Nia juga ikut berdiri. "Lalu bagaimana keputusanmu? Apa kamu juga menerima lamaran ini?" tanya Nia dengan ragu dan yang ia tahu sosok di depannya sudah menduda selama 10 tahun lebih dan ia dengar juga jika pria matang di depannya itu pernah dekat dengan wanita lagi dan banyak informasi lain yang didengarnya, jika pria yang ada di depannya itu sangat tak suka jika ada seorang wanita yang mendekatinya. Semalam dia banyak mencari tahu tentang sosok Faris yang akan dinikahinya itu, banyak artikel-artikel tentang pria di depannya. Namun, tak satupun foto yang ada di sana, hanya foto saat dia menikah dulu dengan istrinya dan wajahnya kini sudah sangat berubah.
Faris tak menjawab, dia langsung berlalu meninggalkannya di taman dan kembali untuk bergabung dengan yang lainnya.
Melihat Faris berjalan masuk, Nia pun berjalan cepat di belakangnya.

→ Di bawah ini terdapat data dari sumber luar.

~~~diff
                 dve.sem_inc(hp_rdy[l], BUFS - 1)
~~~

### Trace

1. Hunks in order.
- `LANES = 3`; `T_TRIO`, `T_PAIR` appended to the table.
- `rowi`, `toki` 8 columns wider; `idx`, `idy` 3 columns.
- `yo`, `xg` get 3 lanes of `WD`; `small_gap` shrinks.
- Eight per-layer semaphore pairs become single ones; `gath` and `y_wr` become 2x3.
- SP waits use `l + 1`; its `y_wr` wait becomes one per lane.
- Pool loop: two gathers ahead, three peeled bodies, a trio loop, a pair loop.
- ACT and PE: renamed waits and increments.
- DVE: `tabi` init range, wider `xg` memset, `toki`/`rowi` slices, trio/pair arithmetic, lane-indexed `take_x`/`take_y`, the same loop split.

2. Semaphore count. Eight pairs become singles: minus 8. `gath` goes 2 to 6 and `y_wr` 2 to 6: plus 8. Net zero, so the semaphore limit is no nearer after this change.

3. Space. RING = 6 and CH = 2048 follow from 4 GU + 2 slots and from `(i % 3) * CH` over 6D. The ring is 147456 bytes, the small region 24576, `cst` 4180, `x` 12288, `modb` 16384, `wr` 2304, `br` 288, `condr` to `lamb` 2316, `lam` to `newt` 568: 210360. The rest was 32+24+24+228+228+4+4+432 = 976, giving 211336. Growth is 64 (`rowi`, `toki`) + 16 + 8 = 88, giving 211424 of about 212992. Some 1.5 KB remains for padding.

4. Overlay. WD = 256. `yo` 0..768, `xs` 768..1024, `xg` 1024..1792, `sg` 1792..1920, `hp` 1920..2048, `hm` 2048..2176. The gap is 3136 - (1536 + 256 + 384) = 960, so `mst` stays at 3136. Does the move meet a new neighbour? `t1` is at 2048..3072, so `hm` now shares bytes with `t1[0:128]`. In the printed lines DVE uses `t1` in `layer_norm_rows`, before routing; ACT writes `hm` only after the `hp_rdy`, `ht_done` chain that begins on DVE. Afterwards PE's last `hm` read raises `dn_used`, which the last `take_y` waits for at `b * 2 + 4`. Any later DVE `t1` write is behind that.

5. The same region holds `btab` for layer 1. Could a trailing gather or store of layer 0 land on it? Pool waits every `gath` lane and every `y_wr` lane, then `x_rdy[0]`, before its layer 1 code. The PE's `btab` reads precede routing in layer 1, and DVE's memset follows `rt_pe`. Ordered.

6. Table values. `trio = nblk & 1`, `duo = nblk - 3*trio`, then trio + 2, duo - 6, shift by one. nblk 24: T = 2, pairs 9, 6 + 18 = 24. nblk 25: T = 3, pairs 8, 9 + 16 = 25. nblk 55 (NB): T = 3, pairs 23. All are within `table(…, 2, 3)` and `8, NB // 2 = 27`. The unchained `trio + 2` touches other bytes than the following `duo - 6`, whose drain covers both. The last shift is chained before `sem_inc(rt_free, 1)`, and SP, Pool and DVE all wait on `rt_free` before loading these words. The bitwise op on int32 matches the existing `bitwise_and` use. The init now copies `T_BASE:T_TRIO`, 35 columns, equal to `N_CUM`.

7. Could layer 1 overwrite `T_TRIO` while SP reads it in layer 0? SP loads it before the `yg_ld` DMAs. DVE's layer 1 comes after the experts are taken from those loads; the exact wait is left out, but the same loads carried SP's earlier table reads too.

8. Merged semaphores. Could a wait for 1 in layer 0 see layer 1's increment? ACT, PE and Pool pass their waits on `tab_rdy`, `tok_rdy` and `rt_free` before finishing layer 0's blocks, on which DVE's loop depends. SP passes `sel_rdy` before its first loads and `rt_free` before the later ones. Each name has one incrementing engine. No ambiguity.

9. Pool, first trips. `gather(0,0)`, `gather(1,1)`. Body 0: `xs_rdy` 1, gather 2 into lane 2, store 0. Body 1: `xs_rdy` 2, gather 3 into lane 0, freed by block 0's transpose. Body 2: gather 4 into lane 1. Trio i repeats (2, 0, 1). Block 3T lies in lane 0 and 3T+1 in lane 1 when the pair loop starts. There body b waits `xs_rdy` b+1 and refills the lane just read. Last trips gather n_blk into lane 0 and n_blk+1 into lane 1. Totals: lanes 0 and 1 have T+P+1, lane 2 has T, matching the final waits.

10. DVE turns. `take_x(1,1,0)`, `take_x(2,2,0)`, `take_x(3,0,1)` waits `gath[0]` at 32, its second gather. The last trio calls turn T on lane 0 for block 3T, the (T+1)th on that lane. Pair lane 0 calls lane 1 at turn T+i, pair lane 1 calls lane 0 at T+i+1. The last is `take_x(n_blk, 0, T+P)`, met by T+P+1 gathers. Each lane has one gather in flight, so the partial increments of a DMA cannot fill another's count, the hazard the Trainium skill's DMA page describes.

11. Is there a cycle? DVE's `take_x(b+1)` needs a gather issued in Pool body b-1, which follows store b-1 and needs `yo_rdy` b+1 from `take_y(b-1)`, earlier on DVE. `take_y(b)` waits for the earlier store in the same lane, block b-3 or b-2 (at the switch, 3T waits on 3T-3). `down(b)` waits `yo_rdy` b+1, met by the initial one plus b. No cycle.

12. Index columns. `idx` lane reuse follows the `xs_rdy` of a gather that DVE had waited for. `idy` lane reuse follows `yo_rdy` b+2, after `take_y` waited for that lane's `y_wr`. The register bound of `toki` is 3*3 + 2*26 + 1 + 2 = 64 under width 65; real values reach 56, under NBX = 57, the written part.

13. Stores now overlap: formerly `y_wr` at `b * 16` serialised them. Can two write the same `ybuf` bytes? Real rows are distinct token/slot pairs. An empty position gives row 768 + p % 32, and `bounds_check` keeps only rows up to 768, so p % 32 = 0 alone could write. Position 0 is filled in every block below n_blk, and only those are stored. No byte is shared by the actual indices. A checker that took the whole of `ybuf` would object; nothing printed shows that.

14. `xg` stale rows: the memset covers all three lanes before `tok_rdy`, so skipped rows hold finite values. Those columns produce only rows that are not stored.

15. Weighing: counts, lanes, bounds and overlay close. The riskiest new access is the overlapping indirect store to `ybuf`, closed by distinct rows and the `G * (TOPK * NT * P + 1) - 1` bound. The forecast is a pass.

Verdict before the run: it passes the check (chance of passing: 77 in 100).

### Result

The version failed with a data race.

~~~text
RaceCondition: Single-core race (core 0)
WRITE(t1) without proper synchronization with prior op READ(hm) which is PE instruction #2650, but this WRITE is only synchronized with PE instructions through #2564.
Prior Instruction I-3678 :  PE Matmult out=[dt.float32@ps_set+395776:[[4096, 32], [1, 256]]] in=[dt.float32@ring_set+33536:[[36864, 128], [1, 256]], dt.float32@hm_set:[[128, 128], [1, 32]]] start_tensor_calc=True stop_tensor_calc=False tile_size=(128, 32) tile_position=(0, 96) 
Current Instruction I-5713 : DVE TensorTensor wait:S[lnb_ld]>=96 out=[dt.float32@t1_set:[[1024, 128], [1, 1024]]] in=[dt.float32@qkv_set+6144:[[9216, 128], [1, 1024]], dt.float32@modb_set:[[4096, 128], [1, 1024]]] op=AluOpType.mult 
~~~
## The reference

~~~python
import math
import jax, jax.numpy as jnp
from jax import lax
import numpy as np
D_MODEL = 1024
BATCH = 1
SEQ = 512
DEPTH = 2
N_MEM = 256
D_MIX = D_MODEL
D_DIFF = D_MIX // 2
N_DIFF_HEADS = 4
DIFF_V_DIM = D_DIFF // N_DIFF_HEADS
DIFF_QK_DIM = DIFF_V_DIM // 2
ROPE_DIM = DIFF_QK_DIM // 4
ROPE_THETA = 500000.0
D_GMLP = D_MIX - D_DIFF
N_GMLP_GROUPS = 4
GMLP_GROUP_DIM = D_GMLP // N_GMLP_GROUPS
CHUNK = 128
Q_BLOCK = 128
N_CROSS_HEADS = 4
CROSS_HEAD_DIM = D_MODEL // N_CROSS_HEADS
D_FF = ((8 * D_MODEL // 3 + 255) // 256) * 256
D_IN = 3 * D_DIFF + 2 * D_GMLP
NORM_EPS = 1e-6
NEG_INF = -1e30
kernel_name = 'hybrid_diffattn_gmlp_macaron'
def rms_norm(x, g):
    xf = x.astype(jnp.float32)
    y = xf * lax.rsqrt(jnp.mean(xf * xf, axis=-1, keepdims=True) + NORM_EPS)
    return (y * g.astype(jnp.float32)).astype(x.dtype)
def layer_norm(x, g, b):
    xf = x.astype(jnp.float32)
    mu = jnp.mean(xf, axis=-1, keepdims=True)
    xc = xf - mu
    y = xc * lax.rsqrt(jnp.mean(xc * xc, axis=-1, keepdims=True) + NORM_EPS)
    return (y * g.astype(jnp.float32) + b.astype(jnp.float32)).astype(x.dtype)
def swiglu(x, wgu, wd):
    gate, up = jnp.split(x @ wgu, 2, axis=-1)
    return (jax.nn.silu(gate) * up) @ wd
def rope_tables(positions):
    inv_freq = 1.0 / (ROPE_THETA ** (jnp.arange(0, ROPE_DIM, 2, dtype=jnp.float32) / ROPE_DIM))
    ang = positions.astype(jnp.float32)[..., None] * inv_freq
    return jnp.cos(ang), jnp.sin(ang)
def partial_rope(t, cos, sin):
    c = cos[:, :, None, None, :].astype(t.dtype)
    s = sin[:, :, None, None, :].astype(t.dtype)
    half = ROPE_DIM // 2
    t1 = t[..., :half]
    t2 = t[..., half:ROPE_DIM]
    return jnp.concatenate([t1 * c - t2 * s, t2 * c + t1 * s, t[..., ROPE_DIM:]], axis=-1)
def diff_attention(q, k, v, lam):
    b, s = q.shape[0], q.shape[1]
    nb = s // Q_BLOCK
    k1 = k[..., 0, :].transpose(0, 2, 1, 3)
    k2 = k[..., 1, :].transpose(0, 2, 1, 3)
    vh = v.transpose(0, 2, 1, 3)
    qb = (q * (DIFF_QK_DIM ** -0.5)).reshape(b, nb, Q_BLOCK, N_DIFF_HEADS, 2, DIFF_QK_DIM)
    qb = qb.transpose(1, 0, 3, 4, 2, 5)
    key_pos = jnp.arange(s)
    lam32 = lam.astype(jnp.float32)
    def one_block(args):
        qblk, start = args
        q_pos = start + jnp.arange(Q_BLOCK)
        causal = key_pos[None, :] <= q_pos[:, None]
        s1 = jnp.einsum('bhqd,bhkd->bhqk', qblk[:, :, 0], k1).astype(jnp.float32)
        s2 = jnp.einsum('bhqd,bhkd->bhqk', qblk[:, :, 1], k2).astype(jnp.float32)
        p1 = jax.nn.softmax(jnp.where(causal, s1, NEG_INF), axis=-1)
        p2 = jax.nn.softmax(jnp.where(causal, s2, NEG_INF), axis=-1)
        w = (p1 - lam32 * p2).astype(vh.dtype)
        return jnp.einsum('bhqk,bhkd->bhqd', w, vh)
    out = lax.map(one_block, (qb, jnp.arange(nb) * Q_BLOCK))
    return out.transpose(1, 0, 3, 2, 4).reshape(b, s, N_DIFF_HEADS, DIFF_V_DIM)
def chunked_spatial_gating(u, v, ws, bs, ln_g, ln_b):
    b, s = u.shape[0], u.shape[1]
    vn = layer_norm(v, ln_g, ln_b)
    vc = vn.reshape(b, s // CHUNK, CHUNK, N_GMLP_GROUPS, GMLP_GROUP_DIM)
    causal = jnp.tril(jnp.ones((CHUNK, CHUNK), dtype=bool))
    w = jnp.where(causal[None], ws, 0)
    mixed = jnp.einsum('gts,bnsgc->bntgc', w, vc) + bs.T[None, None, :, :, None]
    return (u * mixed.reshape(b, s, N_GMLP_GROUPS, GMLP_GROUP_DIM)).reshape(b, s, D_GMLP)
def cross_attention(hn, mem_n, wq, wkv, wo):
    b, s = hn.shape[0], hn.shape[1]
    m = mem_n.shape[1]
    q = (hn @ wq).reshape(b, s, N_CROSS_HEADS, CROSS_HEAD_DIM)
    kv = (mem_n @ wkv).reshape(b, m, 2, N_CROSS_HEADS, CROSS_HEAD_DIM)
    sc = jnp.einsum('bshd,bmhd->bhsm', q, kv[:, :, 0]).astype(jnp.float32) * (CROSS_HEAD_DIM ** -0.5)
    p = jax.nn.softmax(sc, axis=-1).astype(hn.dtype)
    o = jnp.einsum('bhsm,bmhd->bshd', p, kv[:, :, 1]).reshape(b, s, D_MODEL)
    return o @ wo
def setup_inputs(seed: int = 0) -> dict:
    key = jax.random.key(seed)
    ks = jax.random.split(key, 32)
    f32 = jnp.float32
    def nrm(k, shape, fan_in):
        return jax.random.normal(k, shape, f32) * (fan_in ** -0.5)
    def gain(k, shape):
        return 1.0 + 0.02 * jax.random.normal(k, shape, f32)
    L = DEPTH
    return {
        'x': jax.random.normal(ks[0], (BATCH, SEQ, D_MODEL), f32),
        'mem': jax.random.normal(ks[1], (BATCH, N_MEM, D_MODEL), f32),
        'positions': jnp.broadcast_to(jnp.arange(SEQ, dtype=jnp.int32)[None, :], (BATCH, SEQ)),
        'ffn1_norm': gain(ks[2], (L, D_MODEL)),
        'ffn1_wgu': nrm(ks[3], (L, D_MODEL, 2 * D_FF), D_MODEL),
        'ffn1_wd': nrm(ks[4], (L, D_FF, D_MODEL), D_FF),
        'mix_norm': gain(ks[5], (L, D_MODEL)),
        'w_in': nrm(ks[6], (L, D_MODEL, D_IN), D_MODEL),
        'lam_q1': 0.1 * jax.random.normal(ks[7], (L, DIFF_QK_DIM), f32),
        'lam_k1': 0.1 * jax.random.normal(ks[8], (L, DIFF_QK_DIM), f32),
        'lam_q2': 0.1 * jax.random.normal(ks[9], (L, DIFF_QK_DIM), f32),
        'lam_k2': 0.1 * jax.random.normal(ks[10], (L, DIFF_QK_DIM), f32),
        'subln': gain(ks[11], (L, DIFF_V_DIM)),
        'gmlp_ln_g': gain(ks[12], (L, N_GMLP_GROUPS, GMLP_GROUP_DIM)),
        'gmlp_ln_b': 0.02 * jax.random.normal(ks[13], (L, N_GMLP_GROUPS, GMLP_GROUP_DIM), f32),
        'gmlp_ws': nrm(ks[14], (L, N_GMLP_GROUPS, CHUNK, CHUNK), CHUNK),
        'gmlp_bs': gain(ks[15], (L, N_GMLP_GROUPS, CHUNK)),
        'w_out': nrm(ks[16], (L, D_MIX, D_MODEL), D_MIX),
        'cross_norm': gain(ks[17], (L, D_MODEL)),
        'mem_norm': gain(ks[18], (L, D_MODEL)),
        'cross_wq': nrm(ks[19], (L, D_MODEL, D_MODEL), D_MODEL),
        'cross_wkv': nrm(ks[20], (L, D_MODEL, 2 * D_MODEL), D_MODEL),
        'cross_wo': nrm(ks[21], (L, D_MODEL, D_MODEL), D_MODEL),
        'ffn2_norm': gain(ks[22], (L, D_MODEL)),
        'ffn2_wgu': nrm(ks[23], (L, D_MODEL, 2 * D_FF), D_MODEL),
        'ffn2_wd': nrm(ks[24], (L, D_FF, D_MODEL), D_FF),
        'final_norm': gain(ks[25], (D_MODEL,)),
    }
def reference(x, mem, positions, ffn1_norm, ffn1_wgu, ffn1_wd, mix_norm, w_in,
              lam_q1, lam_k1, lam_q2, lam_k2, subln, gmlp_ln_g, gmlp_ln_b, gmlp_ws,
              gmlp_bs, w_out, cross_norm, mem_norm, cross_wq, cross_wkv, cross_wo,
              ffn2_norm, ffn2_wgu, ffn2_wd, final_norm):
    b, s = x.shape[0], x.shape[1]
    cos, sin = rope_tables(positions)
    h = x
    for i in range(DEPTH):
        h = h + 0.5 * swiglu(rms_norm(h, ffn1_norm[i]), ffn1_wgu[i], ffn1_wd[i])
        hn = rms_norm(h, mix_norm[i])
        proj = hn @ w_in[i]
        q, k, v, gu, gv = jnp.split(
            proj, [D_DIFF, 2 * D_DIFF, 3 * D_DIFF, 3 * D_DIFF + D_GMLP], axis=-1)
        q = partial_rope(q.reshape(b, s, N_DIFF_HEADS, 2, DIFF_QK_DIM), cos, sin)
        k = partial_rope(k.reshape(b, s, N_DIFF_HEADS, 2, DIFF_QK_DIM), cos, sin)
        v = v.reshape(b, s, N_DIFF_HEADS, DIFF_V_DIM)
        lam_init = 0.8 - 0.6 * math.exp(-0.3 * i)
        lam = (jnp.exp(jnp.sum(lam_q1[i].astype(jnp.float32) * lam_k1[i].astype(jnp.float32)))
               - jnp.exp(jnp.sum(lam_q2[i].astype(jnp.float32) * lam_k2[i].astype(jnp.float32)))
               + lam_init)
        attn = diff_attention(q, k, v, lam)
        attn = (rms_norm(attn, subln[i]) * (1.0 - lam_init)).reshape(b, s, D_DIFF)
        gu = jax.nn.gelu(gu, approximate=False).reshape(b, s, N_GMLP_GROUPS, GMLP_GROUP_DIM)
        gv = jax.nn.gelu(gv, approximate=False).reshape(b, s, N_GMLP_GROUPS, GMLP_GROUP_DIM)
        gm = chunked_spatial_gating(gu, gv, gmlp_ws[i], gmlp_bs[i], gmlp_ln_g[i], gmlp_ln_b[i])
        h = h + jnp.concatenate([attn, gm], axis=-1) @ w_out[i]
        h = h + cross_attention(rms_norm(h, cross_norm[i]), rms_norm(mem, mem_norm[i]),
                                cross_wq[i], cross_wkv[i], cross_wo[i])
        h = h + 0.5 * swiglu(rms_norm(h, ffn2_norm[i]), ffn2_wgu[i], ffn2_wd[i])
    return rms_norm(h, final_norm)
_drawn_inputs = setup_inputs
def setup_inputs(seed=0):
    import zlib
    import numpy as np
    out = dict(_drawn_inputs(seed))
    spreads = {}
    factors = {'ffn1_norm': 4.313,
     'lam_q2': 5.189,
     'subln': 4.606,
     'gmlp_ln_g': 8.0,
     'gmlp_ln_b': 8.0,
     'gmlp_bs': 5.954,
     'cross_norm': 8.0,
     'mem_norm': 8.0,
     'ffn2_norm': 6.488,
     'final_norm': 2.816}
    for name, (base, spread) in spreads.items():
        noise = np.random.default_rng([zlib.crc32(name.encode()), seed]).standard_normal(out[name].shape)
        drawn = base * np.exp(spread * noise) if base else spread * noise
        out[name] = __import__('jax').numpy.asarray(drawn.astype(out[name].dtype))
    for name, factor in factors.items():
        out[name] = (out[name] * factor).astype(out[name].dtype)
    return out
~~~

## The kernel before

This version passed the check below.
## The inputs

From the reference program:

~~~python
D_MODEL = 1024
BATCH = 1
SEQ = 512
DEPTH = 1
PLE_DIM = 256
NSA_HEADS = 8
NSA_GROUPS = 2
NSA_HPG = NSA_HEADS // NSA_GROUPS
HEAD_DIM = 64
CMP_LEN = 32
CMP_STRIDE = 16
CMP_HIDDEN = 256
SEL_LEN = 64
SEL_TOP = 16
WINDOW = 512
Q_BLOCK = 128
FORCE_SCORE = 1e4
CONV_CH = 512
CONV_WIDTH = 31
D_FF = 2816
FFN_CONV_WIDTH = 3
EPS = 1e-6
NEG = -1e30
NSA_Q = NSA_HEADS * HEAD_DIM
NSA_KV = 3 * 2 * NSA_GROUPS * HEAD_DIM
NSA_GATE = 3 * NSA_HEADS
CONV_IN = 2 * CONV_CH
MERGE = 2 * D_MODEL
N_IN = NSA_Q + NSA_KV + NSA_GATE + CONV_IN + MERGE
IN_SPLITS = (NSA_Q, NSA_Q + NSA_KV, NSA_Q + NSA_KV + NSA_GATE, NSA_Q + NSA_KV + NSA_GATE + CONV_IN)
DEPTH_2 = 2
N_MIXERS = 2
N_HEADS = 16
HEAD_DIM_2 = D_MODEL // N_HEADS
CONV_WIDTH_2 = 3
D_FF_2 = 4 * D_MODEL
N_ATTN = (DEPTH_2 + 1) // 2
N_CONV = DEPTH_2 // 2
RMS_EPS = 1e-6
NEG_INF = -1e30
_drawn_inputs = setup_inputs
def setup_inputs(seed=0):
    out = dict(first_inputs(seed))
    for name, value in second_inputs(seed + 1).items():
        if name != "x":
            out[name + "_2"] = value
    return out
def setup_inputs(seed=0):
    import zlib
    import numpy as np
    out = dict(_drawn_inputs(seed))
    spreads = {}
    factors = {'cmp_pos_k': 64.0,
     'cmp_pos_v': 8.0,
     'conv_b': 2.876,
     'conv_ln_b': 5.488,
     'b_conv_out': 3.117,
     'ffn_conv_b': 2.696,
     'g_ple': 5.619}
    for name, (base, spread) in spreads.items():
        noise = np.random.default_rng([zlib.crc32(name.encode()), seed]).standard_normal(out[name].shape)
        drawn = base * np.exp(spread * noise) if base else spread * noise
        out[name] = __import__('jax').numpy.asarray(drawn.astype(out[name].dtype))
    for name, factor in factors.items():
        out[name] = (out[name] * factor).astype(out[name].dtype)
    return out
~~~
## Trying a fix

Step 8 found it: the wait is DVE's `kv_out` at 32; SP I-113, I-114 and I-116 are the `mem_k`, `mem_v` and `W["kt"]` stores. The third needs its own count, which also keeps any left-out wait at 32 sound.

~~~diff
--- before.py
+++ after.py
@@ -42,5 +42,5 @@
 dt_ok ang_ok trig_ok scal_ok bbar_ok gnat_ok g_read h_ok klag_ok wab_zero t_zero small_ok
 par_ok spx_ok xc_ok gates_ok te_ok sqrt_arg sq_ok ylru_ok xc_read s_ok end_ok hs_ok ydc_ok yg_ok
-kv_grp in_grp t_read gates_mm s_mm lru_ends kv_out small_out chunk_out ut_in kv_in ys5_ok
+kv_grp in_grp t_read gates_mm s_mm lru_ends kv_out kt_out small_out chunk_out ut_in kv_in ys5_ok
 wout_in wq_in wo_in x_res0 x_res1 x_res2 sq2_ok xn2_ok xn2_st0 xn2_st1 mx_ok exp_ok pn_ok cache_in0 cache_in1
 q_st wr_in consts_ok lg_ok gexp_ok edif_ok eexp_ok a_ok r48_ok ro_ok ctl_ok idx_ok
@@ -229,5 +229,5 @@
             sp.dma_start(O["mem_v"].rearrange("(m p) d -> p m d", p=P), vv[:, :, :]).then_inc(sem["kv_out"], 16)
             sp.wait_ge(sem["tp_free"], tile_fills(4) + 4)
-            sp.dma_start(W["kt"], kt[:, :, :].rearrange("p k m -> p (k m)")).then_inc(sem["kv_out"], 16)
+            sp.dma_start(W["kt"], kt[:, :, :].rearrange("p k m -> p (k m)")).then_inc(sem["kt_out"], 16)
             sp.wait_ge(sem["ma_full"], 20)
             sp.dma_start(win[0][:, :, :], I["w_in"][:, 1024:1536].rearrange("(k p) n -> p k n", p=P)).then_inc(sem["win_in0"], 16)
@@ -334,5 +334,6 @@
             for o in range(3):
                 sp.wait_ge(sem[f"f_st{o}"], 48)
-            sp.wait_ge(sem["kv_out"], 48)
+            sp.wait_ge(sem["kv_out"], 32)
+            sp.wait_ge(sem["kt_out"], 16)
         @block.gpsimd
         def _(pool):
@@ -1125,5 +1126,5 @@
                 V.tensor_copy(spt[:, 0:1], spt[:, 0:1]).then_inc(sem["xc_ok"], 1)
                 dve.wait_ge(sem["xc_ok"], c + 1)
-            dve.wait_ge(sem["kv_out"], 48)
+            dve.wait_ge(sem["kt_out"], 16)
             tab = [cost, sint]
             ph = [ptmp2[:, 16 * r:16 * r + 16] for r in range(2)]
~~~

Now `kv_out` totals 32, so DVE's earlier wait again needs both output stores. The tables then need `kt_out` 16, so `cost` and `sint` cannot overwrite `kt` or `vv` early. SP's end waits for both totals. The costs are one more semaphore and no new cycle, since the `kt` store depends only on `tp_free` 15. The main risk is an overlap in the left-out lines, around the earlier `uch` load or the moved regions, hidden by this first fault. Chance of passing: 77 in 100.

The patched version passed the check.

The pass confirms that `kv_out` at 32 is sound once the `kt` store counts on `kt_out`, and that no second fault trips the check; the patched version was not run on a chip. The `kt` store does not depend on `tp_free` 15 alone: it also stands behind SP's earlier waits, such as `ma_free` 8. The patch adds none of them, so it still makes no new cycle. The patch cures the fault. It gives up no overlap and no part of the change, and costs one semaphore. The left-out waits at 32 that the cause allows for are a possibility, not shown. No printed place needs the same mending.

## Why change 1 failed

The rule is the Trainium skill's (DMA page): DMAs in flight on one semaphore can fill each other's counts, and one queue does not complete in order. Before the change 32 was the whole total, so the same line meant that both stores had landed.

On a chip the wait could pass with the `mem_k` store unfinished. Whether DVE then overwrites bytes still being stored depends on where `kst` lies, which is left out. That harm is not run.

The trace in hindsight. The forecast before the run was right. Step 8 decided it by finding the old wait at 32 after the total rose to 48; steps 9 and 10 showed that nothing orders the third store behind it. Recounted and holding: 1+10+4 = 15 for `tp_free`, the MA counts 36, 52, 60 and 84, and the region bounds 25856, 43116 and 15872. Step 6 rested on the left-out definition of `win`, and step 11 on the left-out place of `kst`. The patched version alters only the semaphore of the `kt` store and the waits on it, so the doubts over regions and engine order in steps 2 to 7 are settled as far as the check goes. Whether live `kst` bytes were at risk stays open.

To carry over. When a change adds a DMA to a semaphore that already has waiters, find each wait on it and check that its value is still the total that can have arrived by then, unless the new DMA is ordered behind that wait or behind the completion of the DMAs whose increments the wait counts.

Langkah kaki Faris yang pajang membuat Nia sedikit mempercepat langkahnya agar mereka bisa berjalan sejajar. Faris bergabung dengan yang lain, mereka semua melihat ke arah keduanya.
"Bagaimana?" tanya Pak Septian pada putranya. Pak Seno juga melihat ke arah Nia.
"Nia setuju dengan lamaran ini, Pak," jawab Nia dan melihat ke arah pria yang akan menjadi mertuanya itu. Kemudian, Pak Septian berpindah melihat ke arah Faris.
"Bagaimana denganmu?" tanyanya.
"Jika Nia setuju, aku juga setuju. Silahkan lanjutkan pernikahan ini," ucap Faris membuat ayahnya sangat senang. Awalnya ia berpikir jika Faris akan kembali menolak rencananya untuk menjodohkannya seperti yang sering terjadi
"Baiklah, sebaiknya kita akan melangkah ke jenjang pernikahan secepatnya. Bagaimana jika pernikahannya langsung saja kita adakan di bulan berikutnya?" usul Pak Septian membuat Pak Seno melihat ke arah Nia. Nia yang mengerti jika ayahnya kali ini meminta tanggapannya sebelum mengambil keputusan pun mengangguk.
"Baiklah, dari pihak kami setuju," jawab Pak Seno membuat Pak Septian pun kembali mengangguk. Mereka pun kembali melanjutkan pembicaraan, selama pembicaraan, Nia terus menunduk dan memainkan sudut hijabnya, sementara Faris sekali melihat ke arah Nia. Ia tak mengerti mengapa jantungnya berdetak begitu cepat, ada perasaan aneh saat melihatnya. Sudah lama ia tak merasakan perasaan ini, apakah perasaan yang dirasakannya ini adalah perasaan cinta. Tapi, mengapa ia bisa jatuh cinta pada sosoknya yang baru dikenalnya dan baru bertemu hari ini. Apakah ini yang disebut cinta pada pandangan pertama. Faris tak bisa mengalihkan pandangannya dari sosok wanita yang akan menjadi istrinya itu.